Mimpi itu menjadi kenyataan di Mirzam, di mana Johnston mengawasi semuanya mulai dari sumber (dia bekerja dengan produsen kecil di seluruh dunia) hingga produksi, pengemasan, dan penjualan. Tapi hasratnya yang sebenarnya adalah datang dengan manisan baru yang inovatif, dengan fokus pada memasukkan resep tradisional Emirati ke dalam penawaran perusahaan, termasuk roti rigag mirip krep yang populer; halvah safron dan mawar (penganan padat yang dimaniskan dengan madu); dan aseeda (makanan penutup beraroma kapulaga yang menurut Johnston harus menjadi bumbu labu berikutnya).
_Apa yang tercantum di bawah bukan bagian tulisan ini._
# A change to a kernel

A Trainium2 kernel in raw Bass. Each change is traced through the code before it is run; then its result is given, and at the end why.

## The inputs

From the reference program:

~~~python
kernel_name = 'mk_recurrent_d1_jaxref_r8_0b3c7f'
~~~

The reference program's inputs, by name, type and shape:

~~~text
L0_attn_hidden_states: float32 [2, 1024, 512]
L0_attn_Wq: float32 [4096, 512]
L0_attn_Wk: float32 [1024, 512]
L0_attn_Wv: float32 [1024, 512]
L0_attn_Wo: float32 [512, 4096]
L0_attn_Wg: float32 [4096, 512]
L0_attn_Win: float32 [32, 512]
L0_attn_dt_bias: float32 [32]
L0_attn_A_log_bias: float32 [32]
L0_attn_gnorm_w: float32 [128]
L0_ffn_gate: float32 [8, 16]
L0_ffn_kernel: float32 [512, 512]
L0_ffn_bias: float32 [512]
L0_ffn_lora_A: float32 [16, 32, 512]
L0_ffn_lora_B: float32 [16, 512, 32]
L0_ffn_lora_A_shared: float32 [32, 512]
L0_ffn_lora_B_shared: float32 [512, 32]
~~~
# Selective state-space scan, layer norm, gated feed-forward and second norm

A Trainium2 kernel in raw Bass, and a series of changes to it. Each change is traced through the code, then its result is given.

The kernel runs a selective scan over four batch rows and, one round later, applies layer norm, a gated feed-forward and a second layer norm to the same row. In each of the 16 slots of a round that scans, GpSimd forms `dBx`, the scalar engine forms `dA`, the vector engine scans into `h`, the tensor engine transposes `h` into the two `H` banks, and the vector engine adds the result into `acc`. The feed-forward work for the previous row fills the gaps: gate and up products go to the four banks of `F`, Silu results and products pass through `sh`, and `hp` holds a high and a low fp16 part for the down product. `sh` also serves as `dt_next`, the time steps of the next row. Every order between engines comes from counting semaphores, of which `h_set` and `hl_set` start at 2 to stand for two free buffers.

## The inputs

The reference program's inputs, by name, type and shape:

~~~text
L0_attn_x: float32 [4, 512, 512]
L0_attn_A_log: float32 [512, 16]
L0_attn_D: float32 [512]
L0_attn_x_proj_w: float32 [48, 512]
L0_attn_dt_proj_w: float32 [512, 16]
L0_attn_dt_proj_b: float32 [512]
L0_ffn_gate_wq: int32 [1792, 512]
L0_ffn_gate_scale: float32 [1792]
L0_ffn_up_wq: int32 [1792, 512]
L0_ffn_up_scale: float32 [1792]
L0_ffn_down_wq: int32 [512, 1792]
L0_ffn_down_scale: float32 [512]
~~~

Resep-resep seperti itu telah membantu Mirzam tumbuh dengan sangat cepat—kapasitas produksinya telah dua kali lipat setiap tahun sejak dibuka di tengah permintaan yang terus meningkat dan meningkatkan stafnya dari satu menjadi 75 dalam lima tahun. Sedikit scrappiness juga tidak sakit. Perusahaan pindah ke ruang yang lebih besar dan membeli alat berat baru pada tahun 2020, tetapi karena pembatasan perjalanan terkait pandemi, teknisi tidak dapat melakukan perjalanan untuk menyiapkan peralatan baru, jadi Johnston dan timnya harus mencari cara untuk melakukannya. mereka sendiri.
Sekarang, sekitar lima tahun setelah menjual batangan pertamanya, Mirzam masih bekerja untuk “menghasilkan cokelat berkualitas luar biasa,” kata Johnston, sebuah proses yang dia sebut sebagai “pekerjaan berkelanjutan.” Tujuan perusahaan untuk lima tahun ke depan adalah untuk menjaga kualitas pada volume yang lebih besar dan untuk membuka toko lain. Tetapi ambisinya juga telah berkembang untuk memasukkan kebanggaan sipil tertentu, jika bukan dorongan langsung. “Ini tentang bekerja dengan resep dan seniman Emirat, dan menyoroti hal-hal menakjubkan yang terjadi di Dubai,” kata Johnston.